Изгнать извлеченные элементарные тела, из капиллярной иглы в один колодец, из подготовленных на 24 хорошо полистирол пластины, и использовать новую капиллярную иглу для следующего извлечения. После достаточного расширения каждого изолята, нарушить инфицированных монослой с одним миллилитров микропайпер кончиком и передачи среднего клеточного мусора и выпустила хламидиоз в новый 1,5 миллилитр микроцентрифуг трубки.
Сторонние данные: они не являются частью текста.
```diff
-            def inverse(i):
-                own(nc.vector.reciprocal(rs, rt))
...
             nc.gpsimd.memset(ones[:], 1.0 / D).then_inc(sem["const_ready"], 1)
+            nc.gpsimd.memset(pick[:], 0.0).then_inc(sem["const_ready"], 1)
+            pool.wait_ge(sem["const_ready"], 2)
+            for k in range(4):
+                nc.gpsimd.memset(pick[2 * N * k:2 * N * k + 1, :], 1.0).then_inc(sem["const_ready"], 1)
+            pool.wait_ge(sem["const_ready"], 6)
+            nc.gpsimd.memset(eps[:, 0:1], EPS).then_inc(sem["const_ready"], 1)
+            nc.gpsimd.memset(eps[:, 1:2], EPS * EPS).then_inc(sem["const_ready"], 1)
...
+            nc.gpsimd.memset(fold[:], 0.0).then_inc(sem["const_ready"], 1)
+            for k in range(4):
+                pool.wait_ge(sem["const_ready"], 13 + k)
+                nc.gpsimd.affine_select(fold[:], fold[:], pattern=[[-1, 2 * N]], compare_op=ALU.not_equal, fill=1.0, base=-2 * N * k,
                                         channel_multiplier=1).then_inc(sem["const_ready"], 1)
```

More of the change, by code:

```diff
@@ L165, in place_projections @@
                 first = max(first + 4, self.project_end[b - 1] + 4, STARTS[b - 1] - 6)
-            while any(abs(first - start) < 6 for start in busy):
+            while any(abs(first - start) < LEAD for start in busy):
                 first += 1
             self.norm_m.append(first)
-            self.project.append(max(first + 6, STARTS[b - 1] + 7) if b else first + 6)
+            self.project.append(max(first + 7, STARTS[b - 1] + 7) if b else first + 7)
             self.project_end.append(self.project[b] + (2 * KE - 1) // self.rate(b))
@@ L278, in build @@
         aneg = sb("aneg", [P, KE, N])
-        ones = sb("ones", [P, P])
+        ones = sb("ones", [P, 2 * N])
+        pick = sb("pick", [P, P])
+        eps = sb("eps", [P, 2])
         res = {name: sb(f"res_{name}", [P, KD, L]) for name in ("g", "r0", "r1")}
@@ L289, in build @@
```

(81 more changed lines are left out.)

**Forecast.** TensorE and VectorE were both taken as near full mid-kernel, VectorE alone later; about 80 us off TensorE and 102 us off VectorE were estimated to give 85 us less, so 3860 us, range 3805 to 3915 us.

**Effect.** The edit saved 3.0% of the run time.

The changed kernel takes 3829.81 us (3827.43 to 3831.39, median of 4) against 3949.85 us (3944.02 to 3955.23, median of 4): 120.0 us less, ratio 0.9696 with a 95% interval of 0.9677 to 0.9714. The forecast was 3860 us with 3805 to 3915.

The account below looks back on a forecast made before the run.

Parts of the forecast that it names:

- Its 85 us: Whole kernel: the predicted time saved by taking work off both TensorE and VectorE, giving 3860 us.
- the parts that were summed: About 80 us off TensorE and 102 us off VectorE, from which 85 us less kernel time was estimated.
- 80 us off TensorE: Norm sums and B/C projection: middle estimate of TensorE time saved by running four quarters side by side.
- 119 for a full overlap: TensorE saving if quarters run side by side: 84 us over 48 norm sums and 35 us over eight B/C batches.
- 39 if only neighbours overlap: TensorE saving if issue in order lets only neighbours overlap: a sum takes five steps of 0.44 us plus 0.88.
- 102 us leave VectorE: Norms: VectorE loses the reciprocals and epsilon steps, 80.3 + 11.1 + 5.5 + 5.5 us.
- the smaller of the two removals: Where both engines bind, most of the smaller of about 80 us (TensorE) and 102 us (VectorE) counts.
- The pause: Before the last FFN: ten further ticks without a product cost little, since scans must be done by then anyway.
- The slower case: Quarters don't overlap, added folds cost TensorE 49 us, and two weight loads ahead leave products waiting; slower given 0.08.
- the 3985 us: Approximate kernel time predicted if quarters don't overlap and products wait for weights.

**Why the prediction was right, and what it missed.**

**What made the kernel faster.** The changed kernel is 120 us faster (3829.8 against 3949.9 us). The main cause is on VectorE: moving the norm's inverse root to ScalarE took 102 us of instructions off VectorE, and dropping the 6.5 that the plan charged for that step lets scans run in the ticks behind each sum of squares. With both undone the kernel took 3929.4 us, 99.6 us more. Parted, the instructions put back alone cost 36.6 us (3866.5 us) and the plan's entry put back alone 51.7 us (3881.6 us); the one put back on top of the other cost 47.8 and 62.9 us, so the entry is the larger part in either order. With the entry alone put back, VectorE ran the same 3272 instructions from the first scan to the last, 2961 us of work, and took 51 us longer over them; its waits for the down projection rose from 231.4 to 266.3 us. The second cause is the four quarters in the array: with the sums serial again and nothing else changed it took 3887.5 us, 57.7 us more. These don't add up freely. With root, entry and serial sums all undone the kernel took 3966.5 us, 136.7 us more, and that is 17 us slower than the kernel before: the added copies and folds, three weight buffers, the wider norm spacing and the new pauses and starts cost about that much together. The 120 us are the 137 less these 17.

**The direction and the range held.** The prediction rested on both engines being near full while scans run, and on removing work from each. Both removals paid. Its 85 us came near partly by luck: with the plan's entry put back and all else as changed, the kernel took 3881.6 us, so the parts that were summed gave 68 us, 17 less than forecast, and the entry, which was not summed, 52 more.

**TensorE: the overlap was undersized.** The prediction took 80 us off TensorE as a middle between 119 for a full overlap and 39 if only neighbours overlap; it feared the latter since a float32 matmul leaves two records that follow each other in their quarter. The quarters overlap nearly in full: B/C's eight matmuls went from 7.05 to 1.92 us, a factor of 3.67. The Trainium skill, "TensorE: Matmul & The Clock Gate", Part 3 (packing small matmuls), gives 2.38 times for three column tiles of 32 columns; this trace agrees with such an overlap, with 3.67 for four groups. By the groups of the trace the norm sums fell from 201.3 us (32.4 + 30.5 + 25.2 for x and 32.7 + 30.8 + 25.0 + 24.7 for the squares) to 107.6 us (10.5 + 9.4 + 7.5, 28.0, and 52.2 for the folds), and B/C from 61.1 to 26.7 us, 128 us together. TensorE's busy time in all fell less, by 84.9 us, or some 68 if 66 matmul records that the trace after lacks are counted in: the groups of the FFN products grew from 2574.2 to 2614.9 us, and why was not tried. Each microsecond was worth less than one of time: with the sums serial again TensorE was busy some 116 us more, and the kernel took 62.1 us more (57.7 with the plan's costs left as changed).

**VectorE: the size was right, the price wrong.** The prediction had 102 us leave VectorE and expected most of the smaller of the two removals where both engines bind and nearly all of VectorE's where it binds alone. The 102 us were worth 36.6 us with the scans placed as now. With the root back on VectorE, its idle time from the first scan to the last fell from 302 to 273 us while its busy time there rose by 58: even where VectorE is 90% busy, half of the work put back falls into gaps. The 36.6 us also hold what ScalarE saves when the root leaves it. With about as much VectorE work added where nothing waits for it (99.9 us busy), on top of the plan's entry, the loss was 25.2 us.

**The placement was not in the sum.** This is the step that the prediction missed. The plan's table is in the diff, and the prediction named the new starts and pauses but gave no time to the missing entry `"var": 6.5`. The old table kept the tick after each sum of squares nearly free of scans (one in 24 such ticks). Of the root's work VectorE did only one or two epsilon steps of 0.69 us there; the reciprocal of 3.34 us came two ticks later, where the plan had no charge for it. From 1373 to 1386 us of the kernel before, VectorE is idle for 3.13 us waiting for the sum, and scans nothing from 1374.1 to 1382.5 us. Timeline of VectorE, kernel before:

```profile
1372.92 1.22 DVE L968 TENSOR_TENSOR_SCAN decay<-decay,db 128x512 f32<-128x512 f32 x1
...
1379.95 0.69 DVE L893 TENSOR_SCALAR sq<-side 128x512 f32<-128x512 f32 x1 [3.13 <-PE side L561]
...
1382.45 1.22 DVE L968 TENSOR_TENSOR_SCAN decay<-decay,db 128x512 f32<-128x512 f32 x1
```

Пеллет собранных хламидиоза центрифугации, и повторно гранулы в 75 микролитров ледяной, сахароза фосфат глутамат буфера, а затем разделить включение подвески поровну, между тремя новыми 1,5 миллилитров винт крышка микро центрифуг трубки, и хранить трубки на уровне минус 80 читать по Цельсию.
Для настройки культуры клетки-хозяина для визуализации мутагена ISED изолирует семена 96 хорошо стеклянной нижней пластины с 1,6 раза от 10 до четвертой стоимости семь клеток, в 100 микролитров полной среды на колодец. После того, как монослой клетки-хозяина достигает слияния оттепели, собранные клоны мутантов и запасы хламидиоза дикого типа на льду и используют одну колонку на изолят для выполнения, двукратный серийный разбавления каждого мутанта изолята. Заразить, оставшийся столбец с дикого типа хламидиоза, при множественности инфекции около 0,5, и место пластины в инкубаторе культуры клеток в течение 10 часов в конце инкубации, выберите три скважины на мутант изолировать, которые соответствуют множественности инфекции менее одного, и создать список изображений позиции.
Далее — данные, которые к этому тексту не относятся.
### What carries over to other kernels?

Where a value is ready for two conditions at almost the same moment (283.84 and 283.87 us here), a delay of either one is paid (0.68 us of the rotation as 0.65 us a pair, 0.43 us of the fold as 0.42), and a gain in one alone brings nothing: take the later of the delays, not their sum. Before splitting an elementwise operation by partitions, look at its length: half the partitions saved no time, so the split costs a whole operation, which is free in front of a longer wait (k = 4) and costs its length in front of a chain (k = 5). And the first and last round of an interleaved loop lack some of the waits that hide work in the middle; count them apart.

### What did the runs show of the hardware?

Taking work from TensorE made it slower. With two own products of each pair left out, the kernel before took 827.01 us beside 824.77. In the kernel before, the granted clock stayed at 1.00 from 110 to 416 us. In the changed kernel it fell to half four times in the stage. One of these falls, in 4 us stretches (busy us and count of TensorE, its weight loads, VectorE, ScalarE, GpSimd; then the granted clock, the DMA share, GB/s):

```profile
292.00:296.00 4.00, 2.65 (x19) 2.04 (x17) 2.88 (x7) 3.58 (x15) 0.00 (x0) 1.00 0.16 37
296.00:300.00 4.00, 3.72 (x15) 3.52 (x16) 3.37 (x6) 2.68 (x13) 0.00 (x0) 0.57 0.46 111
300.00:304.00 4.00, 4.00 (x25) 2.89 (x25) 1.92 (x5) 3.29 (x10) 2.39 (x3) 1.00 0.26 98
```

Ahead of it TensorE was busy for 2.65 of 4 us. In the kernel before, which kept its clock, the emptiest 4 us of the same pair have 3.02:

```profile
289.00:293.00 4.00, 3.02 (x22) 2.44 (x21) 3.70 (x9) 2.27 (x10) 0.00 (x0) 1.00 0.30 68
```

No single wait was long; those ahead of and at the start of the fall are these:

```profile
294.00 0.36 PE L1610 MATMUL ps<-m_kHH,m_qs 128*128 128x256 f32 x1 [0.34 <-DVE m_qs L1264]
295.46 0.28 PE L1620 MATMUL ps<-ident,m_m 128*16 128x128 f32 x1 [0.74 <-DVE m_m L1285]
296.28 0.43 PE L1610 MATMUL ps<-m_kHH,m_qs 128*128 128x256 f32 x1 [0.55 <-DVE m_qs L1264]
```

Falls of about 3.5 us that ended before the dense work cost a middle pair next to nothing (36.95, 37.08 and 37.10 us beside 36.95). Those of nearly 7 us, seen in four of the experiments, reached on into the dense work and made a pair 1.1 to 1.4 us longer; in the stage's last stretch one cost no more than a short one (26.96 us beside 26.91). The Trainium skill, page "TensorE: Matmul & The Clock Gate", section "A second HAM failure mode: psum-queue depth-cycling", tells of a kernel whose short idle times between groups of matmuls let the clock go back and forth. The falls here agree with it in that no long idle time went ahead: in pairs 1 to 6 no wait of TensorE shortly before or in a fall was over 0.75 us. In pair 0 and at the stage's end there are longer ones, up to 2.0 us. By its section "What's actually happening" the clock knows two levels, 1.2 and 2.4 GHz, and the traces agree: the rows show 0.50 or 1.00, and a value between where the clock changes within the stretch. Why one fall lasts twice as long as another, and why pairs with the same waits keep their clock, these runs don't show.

состоящий из двух полей зрения на колодец. В этом scatterplot, время до половины максимального выражения EOU и hctB промоутеров из отдельных хламидиальных изолятов можно наблюдать клонов A3667 и B3858 был избран для изоляции, поскольку они производятся короткие времена, чтобы иметь максимальное выражение, от EOU промоутер и больше раз четыре hctB. Включения с измененной кинетикой могут быть идентифицированы на основе визуализации, динамической экспрессии генов двух промоутеров, и снимок анимированного графика может быть использован, чтобы определить местоположение включений, представляющих интерес.
В этих репрезентативных визуализаций, в общей сложности 24 включений были определены для изоляции, 10 из которых выставлены дифференциальной кинетики, при повторном тестировании в трех различных фенотипических категорий, восемь изолятов выставлены снижение EOU промоутер выражение примерно в 24 часов после заражения. Как показал клон A3667, изолят B3858, также выставлены снижение EOU промоутер выражение, примерно в 24 часов после заражения. Но общее увеличение hctB промоутер выражение, в то время как B3662 изолировать, выразил повышенный уровень florescence от EOU промоутер следуют внезапная потеря выражения в обоих промоутеров.
Анализ микрографов живых клеток для мутанта B3662, показывает, что лиз клеток-хозяина произошел, в клетках, инфицированных этим мутантом, гораздо раньше, чем в диких инфицированных клетках типа. Развитие типа клетки недостаточное восстановление хламидиоза, не может быть возможным, так как эти клетки не могут повторно заразить хозяина. Геном широкие исследования ассоциации могут быть использованы после изоляции, для выявления генов развития, через статистическую корреляцию, с включением альтернативных репортеров промоутер.
Этот метод может быть расширен, для зондирования многочисленных генетических путей, в вскрытии генетических механизмов цепи, и других внутриклеточных патогенов.